The Digital Economy Act came into force on 28 December 2017.
What’s the effect?
The main point of interest for landowners and land agents is the Act’s effect on new telecom mast leases, including a lease being currently negotiated, but excluding existing telecommunication agreements.
The Act gives a site operator the right to unrestricted sharing with other telecom operators, and they can also upgrade their equipment without seeking the landowner’s permission, provided it has no adverse impact or no more than a minimal adverse impact, on the mast’s appearance.
It must also:
- Not have an additional adverse effect on the landowner’s enjoyment of the land; or
- Cause additional loss, damage or expense to that party.
The positive for landowners is that site operators will be limited in the number of sharers they can allow on the mast.

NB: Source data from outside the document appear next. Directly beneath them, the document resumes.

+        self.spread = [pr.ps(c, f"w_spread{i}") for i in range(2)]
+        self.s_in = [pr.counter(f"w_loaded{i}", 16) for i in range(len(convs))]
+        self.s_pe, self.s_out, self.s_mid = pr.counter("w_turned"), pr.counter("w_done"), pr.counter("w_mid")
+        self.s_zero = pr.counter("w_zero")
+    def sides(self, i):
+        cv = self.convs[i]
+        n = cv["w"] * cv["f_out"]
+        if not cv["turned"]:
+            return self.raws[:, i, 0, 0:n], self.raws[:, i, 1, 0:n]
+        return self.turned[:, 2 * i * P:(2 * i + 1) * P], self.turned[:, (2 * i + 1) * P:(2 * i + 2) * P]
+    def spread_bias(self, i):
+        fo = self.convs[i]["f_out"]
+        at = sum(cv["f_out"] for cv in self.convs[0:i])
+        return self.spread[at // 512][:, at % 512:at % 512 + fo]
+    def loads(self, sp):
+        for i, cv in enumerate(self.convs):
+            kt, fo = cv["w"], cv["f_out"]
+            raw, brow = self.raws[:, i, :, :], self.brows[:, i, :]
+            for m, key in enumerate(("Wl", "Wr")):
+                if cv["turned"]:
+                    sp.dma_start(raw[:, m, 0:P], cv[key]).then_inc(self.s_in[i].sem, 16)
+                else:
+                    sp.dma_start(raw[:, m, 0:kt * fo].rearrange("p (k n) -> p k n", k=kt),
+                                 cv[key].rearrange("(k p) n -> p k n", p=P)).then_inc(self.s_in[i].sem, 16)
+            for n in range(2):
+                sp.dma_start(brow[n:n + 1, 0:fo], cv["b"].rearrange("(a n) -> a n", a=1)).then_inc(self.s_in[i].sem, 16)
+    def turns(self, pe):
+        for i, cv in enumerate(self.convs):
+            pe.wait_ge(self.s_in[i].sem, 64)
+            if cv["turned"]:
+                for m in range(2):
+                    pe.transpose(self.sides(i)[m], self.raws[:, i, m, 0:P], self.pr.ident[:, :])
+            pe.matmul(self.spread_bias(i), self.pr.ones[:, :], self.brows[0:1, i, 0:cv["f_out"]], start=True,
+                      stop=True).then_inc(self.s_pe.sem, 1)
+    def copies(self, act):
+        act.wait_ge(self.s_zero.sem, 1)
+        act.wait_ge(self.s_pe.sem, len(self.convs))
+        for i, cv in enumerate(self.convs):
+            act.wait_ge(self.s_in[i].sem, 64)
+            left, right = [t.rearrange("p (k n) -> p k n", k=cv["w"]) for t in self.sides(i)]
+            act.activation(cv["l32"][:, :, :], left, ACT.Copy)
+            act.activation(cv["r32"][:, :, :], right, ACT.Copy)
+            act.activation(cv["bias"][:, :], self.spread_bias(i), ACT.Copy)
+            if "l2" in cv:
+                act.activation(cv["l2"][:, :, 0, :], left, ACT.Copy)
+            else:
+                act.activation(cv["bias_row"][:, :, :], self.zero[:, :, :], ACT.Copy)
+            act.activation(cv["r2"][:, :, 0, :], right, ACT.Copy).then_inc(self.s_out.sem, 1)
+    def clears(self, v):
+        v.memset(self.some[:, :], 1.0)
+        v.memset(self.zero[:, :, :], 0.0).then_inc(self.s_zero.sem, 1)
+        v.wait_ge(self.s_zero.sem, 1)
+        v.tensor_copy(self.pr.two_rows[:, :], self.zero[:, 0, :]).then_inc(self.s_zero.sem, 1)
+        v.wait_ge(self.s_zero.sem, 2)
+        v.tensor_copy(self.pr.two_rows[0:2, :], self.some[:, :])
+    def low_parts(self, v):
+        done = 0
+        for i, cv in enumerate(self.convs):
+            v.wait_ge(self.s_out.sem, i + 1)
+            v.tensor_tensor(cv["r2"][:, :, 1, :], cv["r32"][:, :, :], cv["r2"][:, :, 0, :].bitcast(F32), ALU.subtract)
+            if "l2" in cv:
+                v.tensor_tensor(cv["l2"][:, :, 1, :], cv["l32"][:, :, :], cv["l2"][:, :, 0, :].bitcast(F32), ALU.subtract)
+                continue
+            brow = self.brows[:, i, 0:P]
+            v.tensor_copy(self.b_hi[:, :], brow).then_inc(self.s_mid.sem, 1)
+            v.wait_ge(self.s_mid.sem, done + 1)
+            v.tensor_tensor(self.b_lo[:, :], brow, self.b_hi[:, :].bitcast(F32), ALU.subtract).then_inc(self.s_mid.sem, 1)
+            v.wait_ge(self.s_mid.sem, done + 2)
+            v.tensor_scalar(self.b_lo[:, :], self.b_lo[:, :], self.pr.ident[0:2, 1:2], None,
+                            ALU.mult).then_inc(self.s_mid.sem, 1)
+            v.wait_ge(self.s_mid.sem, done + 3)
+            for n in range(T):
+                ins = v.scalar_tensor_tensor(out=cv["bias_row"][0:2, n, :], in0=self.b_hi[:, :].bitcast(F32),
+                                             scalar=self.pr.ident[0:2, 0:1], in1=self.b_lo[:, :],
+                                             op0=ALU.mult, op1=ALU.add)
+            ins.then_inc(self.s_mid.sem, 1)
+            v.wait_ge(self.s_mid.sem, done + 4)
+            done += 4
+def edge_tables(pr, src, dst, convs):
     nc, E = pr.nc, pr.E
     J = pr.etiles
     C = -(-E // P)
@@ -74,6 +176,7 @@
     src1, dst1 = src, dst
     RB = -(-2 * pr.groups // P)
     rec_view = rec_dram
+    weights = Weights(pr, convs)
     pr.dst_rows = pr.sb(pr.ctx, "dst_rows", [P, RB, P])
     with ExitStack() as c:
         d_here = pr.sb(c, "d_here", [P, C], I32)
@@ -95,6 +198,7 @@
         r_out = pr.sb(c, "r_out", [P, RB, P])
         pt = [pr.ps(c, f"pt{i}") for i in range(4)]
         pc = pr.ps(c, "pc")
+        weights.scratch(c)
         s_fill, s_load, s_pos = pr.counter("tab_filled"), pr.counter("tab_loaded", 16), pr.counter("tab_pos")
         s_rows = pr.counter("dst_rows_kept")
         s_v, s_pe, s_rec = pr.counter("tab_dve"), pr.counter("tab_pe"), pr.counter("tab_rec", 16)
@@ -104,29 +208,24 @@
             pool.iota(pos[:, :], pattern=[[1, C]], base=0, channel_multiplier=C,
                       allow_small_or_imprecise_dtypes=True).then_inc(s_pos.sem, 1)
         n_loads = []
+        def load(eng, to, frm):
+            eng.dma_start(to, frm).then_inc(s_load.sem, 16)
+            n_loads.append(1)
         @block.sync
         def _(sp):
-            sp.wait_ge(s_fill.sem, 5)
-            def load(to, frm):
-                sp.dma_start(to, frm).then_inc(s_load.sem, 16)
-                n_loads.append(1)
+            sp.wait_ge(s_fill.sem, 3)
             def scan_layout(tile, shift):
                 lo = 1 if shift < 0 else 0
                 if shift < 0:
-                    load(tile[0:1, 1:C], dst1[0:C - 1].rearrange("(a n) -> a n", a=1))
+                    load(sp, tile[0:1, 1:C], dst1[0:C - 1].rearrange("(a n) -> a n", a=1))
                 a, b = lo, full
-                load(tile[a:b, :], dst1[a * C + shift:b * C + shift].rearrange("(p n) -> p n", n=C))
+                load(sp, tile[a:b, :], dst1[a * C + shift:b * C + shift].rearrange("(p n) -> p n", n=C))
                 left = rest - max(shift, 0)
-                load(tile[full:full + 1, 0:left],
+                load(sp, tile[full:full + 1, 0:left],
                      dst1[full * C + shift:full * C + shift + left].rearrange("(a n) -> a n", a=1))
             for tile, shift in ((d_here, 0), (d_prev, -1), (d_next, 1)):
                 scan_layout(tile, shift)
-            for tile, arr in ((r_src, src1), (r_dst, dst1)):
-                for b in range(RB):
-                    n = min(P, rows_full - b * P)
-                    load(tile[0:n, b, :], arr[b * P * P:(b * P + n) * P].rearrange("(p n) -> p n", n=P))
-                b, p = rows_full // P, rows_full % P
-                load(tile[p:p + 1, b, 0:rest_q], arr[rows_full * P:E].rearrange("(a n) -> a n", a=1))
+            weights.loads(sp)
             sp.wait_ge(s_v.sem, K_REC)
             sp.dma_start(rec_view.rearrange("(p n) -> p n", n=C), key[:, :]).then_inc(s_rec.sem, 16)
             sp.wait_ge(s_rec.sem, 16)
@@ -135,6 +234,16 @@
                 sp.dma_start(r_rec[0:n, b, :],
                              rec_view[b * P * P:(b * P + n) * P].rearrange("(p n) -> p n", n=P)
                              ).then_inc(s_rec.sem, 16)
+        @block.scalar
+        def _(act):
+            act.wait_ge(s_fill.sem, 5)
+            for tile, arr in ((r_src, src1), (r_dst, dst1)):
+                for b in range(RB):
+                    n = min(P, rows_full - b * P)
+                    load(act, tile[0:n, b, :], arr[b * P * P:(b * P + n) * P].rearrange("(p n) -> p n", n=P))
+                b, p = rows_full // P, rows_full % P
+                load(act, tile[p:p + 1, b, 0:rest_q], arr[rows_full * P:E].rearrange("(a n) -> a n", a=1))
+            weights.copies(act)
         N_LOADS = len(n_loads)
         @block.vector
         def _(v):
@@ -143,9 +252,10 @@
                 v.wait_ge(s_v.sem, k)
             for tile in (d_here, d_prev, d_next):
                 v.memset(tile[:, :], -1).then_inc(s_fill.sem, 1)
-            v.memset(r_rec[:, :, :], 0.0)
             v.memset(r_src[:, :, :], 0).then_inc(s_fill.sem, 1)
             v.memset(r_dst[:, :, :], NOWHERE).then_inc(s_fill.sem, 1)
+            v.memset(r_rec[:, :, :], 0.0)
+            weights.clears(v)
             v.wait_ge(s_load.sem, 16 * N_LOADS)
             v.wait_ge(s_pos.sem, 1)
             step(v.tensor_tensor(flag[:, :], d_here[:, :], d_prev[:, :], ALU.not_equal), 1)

However, even with this positive, the new Act will give the operator security of tenure with no option for the landowner to contract out, but there are options to end the tenancy as follows: -
- As a result of substantial breaches by the operator of its obligations under the agreement (i.e. new lease);
- Persistent delays by the operator in making payments to the landowner;
- The landowner intends to redevelop all of part of the site to which the code agreement relates, or any neighbouring land, and could not reasonably do so unless the code agreement comes to an end;
- The operator is not entitled to continue the lease because the test under paragraph 21 for the imposition of the agreement on the landowner has not been met.

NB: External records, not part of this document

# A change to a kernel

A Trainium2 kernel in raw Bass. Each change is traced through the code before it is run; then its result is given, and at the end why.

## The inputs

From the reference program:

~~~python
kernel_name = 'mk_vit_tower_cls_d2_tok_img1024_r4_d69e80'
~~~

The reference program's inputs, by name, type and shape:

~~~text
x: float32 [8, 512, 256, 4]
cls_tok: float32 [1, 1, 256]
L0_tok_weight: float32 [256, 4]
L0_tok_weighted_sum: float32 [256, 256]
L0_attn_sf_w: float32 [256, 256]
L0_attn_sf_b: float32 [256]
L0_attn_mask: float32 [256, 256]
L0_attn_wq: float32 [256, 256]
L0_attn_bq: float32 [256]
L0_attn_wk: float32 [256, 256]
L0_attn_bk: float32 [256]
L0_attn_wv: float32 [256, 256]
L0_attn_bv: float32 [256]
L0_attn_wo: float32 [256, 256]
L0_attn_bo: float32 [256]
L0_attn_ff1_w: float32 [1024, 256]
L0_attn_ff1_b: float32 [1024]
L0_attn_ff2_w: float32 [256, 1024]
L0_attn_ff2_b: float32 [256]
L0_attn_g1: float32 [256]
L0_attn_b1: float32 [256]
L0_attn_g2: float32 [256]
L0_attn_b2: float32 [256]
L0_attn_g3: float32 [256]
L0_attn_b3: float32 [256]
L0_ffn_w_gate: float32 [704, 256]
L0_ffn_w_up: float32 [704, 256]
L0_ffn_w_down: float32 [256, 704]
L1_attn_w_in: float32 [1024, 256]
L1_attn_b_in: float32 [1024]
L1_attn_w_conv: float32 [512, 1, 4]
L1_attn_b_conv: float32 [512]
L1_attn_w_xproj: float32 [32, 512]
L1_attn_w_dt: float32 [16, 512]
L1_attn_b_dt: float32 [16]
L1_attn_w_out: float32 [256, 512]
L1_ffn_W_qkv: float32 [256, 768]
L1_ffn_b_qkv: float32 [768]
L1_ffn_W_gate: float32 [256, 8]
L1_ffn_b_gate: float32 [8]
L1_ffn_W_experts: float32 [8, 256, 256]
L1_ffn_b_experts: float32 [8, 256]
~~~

Paragraph 21 - conditions:
- The prejudice caused to the landowner by the order is capable of being adequately compensated by money.

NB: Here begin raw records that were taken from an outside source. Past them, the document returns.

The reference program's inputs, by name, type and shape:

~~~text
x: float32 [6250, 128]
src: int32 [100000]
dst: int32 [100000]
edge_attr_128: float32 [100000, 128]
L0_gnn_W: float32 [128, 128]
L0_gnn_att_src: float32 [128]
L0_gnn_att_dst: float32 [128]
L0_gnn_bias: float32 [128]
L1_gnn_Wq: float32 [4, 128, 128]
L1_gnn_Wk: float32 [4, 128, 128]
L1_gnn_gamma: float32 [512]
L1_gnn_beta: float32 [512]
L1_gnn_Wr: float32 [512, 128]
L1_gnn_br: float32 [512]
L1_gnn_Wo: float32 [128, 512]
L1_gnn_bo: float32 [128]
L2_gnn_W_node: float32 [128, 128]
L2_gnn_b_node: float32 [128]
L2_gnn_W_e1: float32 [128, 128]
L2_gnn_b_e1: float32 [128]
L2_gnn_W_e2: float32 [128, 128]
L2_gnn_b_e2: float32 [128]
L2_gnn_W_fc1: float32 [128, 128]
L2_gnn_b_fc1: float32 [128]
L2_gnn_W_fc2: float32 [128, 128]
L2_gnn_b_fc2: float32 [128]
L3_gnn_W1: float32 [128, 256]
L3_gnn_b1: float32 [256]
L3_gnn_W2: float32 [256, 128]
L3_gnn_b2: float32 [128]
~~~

- The public benefit likely to result from the making of the order outweighs the prejudice to the landowner. In relation to this latter point, the court must have regard to the public interest in access to a choice of high quality electronic communications services.
Drafting telecoms leases
Rent reviews should be drafted on a yearly basis, not a specific date basis, as the tenancy could continue beyond the existing lease term. Therefore, if the rent review is undertaken on a specific date basis in the lease, this could prevent the rent being reviewed once the initial term has expired.